AW: Autoren >= Fanboys ?!
Harlekin schrieb:
Ein Autor muss ja eigentlich schon "schlimmer" sein, da ein Autor seine eigene [Arbeit] "verteidigt".
So?
Hast Du schon mal zum Lebensunterhalt etwas geschrieben, was Dir in Inhalt und Ausführung durch harte Randbedingungen praktisch keine Identifikation mehr erlaubt hat?
Ich schon.
DAMIT identifiziert man sich als Autor nun wirklich nicht.
Oder meinst Du die ganzen Heftchen-Roman-Autoren identifizieren sich mit ihrem Geschreibsel? NIE! Bestenfalls noch diejenigen, die das Expose für die nächsten 100 Hefte erstellen dürfen, aber die "Käfighaltungs"-Schreiber niemals.
Damals, als es noch TSR gab, da konnte man tatsächlich im Dragon auch von ein paar Autoren und ihren Problemen mit der Identifikation mit ihren eigenen und den Produkten ihres Brötchengebers (zwischen den Zeilen natürlich) lesen. Man las, wie traurig sie doch darüber waren ihre geliebte Produktreihe abgeben zu müssen, daß sie aber ganz bestimmt wirklich begeistert diese tolle *seufz* neue Produktreihe betreuen und dafür schreiben werden. - Und nachdem manche Autoren TSR verlassen hatten bzw. nach der WotC-Einkaufaktion mit nachfolgendem "Straffen des Portfolios" hatten manche im Web von ihren Gefühlen diesbezüglich berichtet.
Mir hatte das damals klar gemacht, daß es sich bei der Rollenspielbranche um einen Wirtschaftszweig und nicht um karitative Organisationen oder Künstlerkolonien handelt.
In Deutschland rekrutieren sich die Autoren oft aus dem Fan-Bereich. Das ist in den USA auch so. - Der Unterschied ist nur der vollständige Wechsel in die Professionalität.
Wenn ein hiesiger Autor mit etwas anderem sein Geld verdient und Rollenspiele als Freizeit- oder Neben-Beschäftigung schreibt, dann ist er einfach nicht dort, wo ein Vollprofi ist: dieser MUSS ALLES schreiben, was ihm seine Miete zahlen hilft. Wenn er sich einen Namen gemacht hat, wenn er bekannt genug ist, dann kann er vielleicht wählerischer sein. Aber solange er für einen Verlag als Autor tätig ist, solange hat er zu schreiben, was ins Verlagsprogramm reinpaßt.

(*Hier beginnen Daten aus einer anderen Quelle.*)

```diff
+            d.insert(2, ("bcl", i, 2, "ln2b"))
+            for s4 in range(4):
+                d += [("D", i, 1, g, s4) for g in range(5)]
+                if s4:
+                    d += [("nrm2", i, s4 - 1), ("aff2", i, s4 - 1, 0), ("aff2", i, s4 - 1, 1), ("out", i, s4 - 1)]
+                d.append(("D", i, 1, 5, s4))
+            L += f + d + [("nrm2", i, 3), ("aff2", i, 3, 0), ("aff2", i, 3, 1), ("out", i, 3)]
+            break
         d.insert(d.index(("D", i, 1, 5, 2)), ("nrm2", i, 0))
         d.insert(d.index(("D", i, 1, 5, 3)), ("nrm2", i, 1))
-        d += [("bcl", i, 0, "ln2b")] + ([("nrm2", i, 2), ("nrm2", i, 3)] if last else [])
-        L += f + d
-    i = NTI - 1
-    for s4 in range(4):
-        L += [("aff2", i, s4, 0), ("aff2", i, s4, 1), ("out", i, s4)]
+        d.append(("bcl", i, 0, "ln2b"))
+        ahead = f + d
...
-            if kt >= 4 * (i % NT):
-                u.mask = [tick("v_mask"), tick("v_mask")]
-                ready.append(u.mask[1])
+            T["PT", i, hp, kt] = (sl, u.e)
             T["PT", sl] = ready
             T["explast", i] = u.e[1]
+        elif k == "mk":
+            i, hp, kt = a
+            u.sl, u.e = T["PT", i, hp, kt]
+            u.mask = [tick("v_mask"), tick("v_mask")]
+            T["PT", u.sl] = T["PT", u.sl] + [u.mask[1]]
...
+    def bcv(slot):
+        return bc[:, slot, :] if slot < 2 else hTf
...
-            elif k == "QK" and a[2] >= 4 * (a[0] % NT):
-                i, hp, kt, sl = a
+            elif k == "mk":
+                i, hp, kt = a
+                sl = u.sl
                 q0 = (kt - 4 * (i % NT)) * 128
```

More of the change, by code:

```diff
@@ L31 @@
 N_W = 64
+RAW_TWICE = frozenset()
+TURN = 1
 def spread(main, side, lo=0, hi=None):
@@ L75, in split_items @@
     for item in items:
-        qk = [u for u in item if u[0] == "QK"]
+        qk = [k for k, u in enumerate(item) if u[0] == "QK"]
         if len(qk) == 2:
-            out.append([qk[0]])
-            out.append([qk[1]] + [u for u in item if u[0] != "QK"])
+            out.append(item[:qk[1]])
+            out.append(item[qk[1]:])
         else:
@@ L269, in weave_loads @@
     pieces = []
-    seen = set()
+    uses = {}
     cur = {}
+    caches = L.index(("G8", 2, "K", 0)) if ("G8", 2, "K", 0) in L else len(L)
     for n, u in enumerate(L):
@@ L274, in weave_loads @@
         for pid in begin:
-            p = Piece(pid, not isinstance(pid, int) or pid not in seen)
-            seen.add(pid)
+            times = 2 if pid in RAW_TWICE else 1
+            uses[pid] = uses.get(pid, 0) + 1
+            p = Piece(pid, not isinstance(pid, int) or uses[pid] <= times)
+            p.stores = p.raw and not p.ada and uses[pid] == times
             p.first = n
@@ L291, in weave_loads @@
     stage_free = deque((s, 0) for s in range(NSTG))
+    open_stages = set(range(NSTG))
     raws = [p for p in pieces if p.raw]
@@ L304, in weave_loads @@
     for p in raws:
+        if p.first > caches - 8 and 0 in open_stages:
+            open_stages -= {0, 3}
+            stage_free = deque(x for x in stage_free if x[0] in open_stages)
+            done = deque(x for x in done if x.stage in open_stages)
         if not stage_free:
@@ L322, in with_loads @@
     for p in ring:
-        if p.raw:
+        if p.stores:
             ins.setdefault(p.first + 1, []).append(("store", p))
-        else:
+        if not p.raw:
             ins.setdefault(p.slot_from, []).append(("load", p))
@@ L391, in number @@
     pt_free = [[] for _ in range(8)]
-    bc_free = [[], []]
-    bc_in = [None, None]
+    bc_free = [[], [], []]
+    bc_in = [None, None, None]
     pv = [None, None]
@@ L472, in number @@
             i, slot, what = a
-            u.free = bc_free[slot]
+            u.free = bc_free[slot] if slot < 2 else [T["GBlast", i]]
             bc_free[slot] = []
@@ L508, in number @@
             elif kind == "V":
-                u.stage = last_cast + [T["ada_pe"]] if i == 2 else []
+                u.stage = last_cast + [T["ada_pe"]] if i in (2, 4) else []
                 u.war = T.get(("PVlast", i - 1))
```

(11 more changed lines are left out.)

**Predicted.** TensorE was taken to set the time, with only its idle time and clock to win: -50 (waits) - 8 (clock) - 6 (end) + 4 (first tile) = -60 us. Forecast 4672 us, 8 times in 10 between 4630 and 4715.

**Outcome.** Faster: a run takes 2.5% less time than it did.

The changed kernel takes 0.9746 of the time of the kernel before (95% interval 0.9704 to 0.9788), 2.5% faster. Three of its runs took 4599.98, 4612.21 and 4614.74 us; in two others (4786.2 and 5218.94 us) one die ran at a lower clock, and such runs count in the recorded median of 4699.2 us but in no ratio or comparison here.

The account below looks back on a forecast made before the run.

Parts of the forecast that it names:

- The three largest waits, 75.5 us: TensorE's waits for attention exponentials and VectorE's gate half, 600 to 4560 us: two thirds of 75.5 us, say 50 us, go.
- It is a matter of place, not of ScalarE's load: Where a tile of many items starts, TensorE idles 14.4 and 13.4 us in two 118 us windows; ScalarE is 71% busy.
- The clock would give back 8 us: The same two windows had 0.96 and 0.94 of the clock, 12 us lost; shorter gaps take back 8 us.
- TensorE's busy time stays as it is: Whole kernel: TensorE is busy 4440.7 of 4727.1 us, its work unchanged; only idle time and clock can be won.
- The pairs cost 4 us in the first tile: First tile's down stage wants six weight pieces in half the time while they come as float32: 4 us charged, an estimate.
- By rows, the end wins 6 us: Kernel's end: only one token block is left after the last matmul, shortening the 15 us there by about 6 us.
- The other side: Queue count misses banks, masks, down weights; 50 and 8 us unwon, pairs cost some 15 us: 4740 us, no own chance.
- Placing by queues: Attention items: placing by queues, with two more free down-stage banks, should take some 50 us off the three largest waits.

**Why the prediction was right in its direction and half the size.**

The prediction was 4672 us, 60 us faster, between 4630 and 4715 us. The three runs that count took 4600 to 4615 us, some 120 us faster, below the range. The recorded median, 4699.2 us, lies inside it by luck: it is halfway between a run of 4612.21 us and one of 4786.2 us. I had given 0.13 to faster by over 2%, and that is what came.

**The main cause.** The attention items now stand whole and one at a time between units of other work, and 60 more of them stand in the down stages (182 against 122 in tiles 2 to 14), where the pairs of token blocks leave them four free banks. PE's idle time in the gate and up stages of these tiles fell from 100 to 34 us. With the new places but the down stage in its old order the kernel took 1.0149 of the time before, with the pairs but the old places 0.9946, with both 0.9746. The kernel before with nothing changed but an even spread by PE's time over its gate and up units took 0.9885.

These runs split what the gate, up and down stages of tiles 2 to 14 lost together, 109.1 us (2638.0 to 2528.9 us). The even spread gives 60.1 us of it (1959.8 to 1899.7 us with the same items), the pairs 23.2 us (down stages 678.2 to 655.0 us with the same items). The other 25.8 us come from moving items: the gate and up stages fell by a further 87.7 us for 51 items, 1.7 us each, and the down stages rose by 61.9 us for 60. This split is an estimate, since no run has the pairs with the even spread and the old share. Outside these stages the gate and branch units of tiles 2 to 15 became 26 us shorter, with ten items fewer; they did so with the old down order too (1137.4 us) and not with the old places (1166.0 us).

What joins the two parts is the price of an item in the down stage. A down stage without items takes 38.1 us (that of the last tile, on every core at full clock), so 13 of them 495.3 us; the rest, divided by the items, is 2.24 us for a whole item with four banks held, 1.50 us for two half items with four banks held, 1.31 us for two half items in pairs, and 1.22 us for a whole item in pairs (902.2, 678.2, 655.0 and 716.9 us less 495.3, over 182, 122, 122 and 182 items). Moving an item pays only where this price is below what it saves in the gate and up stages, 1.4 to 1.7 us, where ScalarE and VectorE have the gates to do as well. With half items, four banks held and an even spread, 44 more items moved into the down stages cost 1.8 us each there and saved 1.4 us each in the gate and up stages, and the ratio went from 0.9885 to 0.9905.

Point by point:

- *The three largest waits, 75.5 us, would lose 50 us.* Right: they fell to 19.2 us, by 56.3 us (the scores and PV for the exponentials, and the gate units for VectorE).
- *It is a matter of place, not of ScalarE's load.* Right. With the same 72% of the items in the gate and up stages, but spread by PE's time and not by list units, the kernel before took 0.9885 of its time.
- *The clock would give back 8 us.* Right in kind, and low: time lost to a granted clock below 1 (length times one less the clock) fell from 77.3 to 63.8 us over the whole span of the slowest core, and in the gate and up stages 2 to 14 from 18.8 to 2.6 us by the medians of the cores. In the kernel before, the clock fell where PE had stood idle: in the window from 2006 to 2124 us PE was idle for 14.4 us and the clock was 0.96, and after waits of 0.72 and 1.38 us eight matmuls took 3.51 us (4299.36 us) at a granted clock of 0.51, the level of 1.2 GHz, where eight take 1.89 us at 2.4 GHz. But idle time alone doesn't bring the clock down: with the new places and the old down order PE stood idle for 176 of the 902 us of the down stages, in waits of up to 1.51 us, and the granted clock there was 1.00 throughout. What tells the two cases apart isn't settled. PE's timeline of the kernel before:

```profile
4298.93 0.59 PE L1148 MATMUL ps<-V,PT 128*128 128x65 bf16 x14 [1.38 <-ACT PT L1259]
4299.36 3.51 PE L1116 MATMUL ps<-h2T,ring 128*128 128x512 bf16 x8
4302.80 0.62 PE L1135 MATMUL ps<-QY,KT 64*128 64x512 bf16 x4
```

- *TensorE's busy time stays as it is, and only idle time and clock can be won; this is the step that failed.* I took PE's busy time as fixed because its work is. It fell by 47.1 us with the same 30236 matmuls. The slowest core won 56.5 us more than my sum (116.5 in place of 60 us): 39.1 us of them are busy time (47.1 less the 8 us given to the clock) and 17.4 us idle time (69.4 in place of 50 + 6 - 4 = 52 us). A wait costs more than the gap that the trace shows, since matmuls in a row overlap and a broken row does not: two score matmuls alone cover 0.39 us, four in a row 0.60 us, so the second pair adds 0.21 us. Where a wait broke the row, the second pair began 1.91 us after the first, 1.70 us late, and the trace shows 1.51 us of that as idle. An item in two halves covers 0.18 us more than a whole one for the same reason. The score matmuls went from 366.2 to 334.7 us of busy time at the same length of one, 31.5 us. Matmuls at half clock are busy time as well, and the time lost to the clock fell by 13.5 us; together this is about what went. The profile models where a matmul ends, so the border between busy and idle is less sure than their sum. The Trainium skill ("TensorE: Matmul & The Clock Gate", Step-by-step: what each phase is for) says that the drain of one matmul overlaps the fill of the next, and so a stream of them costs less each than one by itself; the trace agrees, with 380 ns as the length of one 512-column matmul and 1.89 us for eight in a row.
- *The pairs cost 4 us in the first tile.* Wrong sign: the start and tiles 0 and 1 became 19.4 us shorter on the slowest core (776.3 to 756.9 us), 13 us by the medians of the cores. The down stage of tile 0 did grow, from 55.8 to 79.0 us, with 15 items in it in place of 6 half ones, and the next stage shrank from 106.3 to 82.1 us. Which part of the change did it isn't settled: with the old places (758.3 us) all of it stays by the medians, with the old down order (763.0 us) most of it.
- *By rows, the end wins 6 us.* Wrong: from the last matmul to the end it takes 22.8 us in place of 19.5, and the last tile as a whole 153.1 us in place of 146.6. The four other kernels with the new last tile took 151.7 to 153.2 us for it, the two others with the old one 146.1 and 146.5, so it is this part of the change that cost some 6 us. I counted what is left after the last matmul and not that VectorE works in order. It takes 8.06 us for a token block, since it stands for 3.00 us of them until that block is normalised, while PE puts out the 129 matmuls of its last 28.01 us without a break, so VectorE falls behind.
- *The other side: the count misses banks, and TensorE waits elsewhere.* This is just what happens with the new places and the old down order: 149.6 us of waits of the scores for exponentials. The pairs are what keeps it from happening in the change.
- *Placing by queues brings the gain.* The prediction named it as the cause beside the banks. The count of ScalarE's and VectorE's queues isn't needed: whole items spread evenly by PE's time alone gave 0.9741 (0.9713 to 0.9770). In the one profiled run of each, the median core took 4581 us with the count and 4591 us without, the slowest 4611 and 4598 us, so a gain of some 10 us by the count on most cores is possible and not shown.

Oder er geht zu den Indies und macht sich klein, aber dafür selbständig. Daß das funktionieren kann (aber nicht muß) zeigt ja Ron Edwards mit seinem Sorcerer, für das er immerhin pro Quartal etwa $1000 durch Verkäufe an Händler und Kunden, die bei ihm bestellen, einnimmt (Quelle für diese Angaben ist ein Beitrag von Ron Edwards selbst in einem Blog).
Man muß sich aber bei der Selbständigkeit vor Augen halten, daß man hier KEINE hohen Auflagen fahren kann. Dogs in the Vineyard hat jetzt insgesamt seit Erscheinen vor ein paar Jahren 800 Stück verkauft. Wenn man das mit der Unterhaltungsliteratur vergleicht, dann ist das um Größenordnungen weniger.
Somit kann man als professioneller Autor versuchen sich kreativ selbst zu bestimmen der Selbständigkeit, die einem trotzdem Kompromisse abverlangen wird, wenn man vom Rollenspielschreiben leben können muß, oder man schreibt für einen oder mehrere Verlage und hat dann den mehr oder weniger strikten Vorgaben für die Inhalte zu folgen.
Beides fördert nicht gerade das Fanboytum solcher Autoren.
Nur Autoren, die nicht von ihrem Schreibwerk leben müssen, nur Amateure also, tendieren zum Fanboy-Verhalten. Weil sie in erster Linie Fan(boy)s sind und eben NICHT die professionelle Distanz zu ihren Werken und denen des Verlags, der ihre Werke neben anderen Produkten seines Portfolios veröffentlicht, haben.